- [What the exercise asks]
Below are the lines to check; count those holding the string "TAPS" and give only the number.

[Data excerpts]
..............................

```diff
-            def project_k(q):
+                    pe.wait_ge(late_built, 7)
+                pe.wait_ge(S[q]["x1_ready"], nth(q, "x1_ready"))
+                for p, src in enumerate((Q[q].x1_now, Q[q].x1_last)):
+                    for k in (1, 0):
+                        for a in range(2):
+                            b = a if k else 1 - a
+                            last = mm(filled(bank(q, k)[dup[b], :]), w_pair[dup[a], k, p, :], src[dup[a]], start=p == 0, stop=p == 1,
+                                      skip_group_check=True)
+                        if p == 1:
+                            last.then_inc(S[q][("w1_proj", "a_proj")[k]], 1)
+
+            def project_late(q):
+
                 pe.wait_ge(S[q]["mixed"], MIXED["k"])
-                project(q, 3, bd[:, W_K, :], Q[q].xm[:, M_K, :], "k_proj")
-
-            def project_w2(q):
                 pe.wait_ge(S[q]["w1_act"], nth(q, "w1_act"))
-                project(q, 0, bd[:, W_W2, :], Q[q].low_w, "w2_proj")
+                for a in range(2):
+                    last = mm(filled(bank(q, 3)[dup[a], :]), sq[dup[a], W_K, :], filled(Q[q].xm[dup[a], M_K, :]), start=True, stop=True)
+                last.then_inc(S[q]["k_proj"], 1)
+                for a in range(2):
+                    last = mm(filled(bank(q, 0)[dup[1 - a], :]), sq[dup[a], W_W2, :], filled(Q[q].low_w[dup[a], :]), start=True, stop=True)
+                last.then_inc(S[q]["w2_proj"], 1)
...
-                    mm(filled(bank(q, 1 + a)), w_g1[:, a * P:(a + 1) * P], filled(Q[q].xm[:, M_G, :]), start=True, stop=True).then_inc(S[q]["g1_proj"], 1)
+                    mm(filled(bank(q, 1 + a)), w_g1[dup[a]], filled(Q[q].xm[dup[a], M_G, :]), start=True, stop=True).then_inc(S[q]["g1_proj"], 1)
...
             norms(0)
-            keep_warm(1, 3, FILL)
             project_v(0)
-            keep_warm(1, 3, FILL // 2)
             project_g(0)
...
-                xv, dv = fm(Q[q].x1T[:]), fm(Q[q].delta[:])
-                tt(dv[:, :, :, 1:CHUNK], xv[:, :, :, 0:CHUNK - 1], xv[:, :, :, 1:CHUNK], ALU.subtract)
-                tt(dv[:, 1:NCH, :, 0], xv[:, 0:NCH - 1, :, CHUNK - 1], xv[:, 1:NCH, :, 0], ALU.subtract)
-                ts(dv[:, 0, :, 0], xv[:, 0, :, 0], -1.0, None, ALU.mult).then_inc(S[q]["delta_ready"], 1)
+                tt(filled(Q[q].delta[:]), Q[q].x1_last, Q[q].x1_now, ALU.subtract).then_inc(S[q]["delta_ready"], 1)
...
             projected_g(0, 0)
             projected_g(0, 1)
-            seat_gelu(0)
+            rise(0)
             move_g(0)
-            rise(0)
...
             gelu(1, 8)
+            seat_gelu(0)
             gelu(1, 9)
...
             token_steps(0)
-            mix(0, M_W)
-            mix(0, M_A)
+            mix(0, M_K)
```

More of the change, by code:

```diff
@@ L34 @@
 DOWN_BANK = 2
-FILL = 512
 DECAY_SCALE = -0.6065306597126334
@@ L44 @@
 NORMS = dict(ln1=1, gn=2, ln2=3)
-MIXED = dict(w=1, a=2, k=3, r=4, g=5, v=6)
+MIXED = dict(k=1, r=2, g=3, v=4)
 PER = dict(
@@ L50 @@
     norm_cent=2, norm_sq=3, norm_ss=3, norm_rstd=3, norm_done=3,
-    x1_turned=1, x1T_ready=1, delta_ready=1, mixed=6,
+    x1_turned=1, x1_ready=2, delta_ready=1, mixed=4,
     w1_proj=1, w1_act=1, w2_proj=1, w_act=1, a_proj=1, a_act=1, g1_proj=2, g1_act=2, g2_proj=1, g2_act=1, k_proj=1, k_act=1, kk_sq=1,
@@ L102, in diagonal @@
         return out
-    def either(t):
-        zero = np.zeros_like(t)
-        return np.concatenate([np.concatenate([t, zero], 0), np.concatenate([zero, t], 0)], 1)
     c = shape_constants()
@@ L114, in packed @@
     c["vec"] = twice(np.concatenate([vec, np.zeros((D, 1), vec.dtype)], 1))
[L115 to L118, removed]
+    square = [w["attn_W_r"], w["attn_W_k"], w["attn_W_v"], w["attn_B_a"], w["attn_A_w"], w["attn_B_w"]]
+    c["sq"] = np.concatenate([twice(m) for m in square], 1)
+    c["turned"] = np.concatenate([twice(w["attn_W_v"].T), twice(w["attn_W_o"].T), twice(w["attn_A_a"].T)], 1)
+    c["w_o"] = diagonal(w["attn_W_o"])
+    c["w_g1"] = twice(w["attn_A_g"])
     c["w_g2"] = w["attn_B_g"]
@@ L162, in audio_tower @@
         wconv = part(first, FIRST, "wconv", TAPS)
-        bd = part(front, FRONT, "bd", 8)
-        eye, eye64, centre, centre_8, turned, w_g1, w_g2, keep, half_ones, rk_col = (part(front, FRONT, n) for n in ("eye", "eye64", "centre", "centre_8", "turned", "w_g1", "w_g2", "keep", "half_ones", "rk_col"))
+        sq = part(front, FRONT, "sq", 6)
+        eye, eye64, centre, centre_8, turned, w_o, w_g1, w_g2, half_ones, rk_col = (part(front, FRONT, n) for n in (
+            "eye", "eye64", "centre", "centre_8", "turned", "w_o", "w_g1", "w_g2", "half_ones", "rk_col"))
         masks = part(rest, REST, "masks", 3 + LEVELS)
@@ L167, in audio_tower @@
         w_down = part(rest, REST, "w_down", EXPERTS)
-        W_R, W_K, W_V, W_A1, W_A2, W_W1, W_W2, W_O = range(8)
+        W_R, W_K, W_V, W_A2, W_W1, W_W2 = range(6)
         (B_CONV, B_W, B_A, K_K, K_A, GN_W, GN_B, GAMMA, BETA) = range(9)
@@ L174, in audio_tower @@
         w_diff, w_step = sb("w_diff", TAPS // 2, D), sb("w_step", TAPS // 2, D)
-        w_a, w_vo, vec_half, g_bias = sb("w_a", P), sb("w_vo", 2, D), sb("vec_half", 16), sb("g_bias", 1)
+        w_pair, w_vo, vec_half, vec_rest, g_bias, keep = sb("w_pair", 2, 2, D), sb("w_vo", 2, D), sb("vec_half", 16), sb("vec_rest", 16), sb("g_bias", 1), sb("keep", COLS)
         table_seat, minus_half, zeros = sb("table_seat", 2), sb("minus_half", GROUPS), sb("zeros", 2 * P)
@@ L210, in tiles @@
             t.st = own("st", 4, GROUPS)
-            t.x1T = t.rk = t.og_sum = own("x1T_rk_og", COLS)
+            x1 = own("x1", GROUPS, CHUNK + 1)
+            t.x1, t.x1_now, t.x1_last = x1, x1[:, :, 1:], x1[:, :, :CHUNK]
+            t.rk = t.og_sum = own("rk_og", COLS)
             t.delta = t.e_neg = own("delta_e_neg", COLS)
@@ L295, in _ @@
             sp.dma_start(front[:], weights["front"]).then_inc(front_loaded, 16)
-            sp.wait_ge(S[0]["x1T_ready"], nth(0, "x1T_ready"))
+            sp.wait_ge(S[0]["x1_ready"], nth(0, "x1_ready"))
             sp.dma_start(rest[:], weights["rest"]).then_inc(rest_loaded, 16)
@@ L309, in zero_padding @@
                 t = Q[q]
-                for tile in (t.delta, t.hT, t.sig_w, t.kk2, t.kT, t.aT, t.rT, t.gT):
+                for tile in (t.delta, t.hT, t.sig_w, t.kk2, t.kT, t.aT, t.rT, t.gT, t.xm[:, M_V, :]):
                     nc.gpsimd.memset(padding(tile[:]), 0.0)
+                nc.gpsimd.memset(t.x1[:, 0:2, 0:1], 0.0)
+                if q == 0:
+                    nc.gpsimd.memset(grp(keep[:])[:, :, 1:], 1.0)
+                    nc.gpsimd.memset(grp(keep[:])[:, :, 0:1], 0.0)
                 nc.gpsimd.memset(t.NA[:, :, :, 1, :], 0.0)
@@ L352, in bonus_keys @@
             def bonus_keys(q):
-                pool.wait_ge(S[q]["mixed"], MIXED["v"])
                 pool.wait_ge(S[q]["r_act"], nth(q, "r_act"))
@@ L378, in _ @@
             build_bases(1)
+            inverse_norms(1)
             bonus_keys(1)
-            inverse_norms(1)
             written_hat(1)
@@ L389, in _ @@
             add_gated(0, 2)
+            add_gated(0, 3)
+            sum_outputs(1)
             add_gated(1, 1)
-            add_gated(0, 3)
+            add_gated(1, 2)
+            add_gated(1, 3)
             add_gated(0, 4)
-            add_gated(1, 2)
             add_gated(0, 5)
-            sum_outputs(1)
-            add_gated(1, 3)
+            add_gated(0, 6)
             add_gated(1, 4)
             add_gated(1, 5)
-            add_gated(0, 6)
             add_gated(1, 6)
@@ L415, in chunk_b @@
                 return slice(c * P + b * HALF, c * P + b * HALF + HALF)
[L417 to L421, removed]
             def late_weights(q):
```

..............................

- [Written solution]
2